Babalakin is also the Chairman of Stabilini Visinoni Limited, a Nigerian construction firm. His hospitality and leisure company, Resort International Limited, was in 2006 granted a Development Lease Agreement to convert the former Federal Secretariat in Ikoyi, Lagos, into luxury blocks of 480 flats, until work was stopped by the Lagos State Government a year later, in 2007, as well as the development of a 300-bed hotel at MMA2.

== Political career==
In 2005, Babalakin was appointed by the Nigerian President, Chief Olusegun Obasanjo, as a member of the National Political Reforms Conference, where he served on the Legal Reforms Committee. He also served as the Chairman of the Constitution Drafting Sub Committee, which was responsible for the drafting of the constitution. He was the vice-chairman of the committee for the review of the Evidence Act. He also served as the chairman of two committees of the Nigerian Bar Association: the Real Estate and Construction Law Committee of the Section on Business Law and the Government Practice Committee of the Section on Legal Practice. He was appointed alongside Alhaji Rilwanu Lukman as Honorary Adviser to the government of President Umaru Musa Yar'Adua.

He has also served as:
- Pro-Chancellor and the Chairman of Council of the University of Maiduguri between 2009 and 2013.
- Chairman of the Committee of Pro-Chancellors of Federal Universities in Nigeria.
- Chairman of the Implementation Monitoring Committee of the Agreements entered into between the Federal Government of Nigeria and the various unions of the Nigerian Universities, including the Academic Staff Union of Universities in Nigeria (ASUU), SSANU, NAAT and NASU.
- Chairman of the Federal Government Committee to Re-negotiate the 2009 Agreement between Federal Government and the University Unions.
- Current Pro-Chancellor and Chairman of Council of the University of Lagos.

==Philanthropy==
Babalakin donated an 80-bed hostel to the University of Ilorin in the name of his father, Justice Bolarinwa Oyegoke Babalakin, and another in Ibogun, Ogun State, in memory of his mother, Ramotu Ibironke Babalakin. He also donated a 500-seat auditorium to the Moshood Abiola Polytechnic in memory of his mother.
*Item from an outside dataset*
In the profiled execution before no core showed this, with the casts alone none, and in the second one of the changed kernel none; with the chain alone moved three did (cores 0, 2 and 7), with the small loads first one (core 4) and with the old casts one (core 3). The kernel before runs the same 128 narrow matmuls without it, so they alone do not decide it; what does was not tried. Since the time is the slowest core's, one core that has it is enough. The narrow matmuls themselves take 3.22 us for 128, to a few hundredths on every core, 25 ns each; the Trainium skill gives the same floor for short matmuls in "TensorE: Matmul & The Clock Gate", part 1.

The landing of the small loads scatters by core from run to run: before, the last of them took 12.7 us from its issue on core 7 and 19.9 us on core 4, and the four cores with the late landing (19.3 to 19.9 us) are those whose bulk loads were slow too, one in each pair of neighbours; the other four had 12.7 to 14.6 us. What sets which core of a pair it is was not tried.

He treated 1,000 patients with various eye diseases in Aye daade Local Government, and a further 4,000 in Owo Local Government, under the foundation set up in memory of his late mother.

He runs an elaborate scholarship scheme in and out of Nigeria with over 200 students in Nigeria and over 40 students abroad.

==Honours==

Babalakin was, in 2002, made a Senior Advocate of Nigeria (SAN). In 2007, he was conferred with the national honour of the Officer of the Federal Republic of Nigeria (OFR). On 21 December 2013, during the 90th anniversary of the Ansar Ud Deen Society of Nigeria, Babalakin, along with other dignitaries including the Lagos State governor, Babatunde Fashola (SAN), was awarded the Merit Award for his contribution to the society and humanity in general.

==Personal life==
Babalakin is married to Olugbolahan Babalakin, also a lawyer. They have children.